Conforme solicitado #34
Coldplay e Drake entram num bar…
Tal e qual a banda Coldplay, a gente também já criou uma intimidade contigo que beira o inconveniente – entramos na sua casa e já metemos a mão na sua geladeira, bebemos a sua cerveja e botamos os pés em cima da mesinha de centro. Mas juro que não é por mal, família. Como já disse Jânio Quadros, sei lá se é uma citação apócrifa, “intimidade gera aborrecimento ou filhos”. Como não queremos nenhum dos dois, vamos devagar.
Mas voltando às analogias, tal e qual o cantor Drake, também não gostamos de trabalhar. O que me lembra que o verso “Trabalho é besteira, o negócio é sambar”, do João Nogueira, é o equivalente ao verso “I was looking for a job, and then I found a job” (com aquela inflexão marota e triste no “and then I found a job”), do Morrissey. Méier e Manchester nunca foram tão diferentes assim, quando você para para pensar.
Nesta edição Gabriel escreve sobre BBB; João também sobre BBB e Arnaldo faz um giro de notícias desse Brasil brasileiro. Além disso, temos o cartum do Arnaldo e as dicas da redação.
Não custa lembrar também que cada edição lindona como essa, que agora tens em mãos, custa tempo e, POR CONSEGUINTE, dinheiro. Daí considere, com carinho e generosidade de vó para neto, desembolsar um qualquer para gente, demorou? Nossos planos são R$15,00 por mês; R$150,00 por ano ou ainda R$250,00, se você decidir ser o nosso “velho da lancha”. Vamo que vamo, meu agiota.
Uma defesa do BBB (não que ele precise etc.)
Gabriel Trigueiro (Instagram: @gabri_eltrigueiro)

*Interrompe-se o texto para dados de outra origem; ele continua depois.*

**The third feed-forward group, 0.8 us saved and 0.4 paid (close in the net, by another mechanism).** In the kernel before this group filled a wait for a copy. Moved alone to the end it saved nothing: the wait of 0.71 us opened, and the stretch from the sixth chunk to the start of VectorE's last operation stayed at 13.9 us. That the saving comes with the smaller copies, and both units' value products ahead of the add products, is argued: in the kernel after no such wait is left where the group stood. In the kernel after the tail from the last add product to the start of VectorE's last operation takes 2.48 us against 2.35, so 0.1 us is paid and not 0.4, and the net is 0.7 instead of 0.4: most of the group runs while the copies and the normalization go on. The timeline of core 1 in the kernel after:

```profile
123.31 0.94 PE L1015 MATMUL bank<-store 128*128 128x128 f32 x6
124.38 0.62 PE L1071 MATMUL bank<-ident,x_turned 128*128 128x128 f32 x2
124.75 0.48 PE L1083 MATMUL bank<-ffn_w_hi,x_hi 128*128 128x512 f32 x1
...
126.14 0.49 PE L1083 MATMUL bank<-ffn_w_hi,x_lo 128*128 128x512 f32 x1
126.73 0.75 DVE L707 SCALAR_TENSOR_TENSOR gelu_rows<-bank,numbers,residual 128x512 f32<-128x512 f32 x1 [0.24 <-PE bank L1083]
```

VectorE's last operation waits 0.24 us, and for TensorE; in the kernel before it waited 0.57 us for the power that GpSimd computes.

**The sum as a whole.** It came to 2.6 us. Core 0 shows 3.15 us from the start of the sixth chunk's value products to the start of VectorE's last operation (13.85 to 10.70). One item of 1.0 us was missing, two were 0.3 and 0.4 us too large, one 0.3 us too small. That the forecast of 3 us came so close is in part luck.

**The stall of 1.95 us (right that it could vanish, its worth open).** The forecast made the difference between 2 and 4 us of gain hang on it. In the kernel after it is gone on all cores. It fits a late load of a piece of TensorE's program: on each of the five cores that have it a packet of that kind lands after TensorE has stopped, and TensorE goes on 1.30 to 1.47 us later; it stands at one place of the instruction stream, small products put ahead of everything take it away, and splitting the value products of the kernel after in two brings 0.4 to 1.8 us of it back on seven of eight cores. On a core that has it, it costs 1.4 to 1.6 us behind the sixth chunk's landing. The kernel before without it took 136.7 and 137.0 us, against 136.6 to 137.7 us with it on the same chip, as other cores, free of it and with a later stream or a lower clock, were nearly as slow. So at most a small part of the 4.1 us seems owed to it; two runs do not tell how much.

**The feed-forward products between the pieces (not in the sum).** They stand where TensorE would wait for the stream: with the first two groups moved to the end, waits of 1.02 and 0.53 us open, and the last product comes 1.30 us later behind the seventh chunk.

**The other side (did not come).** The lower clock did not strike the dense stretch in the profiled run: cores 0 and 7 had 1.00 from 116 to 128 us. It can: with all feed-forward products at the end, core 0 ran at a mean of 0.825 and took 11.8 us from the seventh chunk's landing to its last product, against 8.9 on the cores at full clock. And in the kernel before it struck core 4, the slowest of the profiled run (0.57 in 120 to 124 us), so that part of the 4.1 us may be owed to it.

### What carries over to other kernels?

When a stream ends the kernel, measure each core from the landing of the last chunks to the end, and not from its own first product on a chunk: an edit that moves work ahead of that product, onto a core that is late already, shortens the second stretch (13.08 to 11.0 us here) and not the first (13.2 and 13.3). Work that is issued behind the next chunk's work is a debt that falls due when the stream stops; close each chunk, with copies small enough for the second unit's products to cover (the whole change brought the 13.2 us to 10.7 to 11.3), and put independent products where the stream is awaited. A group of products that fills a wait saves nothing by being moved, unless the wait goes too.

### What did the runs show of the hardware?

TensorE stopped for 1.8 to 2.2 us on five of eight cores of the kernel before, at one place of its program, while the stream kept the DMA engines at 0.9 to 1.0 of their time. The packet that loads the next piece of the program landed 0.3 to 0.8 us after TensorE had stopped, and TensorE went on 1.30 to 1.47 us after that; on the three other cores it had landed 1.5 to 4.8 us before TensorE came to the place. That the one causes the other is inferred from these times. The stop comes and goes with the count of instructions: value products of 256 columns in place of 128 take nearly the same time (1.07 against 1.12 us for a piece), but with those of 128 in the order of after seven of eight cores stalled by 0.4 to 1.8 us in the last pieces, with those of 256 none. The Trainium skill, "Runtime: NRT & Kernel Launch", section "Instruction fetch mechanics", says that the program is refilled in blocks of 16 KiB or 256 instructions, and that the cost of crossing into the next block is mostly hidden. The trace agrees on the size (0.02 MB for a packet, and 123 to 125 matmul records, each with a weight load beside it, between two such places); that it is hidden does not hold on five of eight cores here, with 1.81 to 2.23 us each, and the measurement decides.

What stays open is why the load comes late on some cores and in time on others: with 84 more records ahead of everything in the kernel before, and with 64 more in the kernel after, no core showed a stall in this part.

Com alguma frequência amigos meus que não assistem ao BBB me perguntam o que há de bom, ou de interessante, nesse negócio. Embora o BBB certamente não precise da minha defesa para absolutamente nada, vou tentar desenvolver aqui um argumento que, assim, é menos uma defesa ou uma justificativa acanhada, e mais uma digressão rápida em voz alta sobre esse troço, ok?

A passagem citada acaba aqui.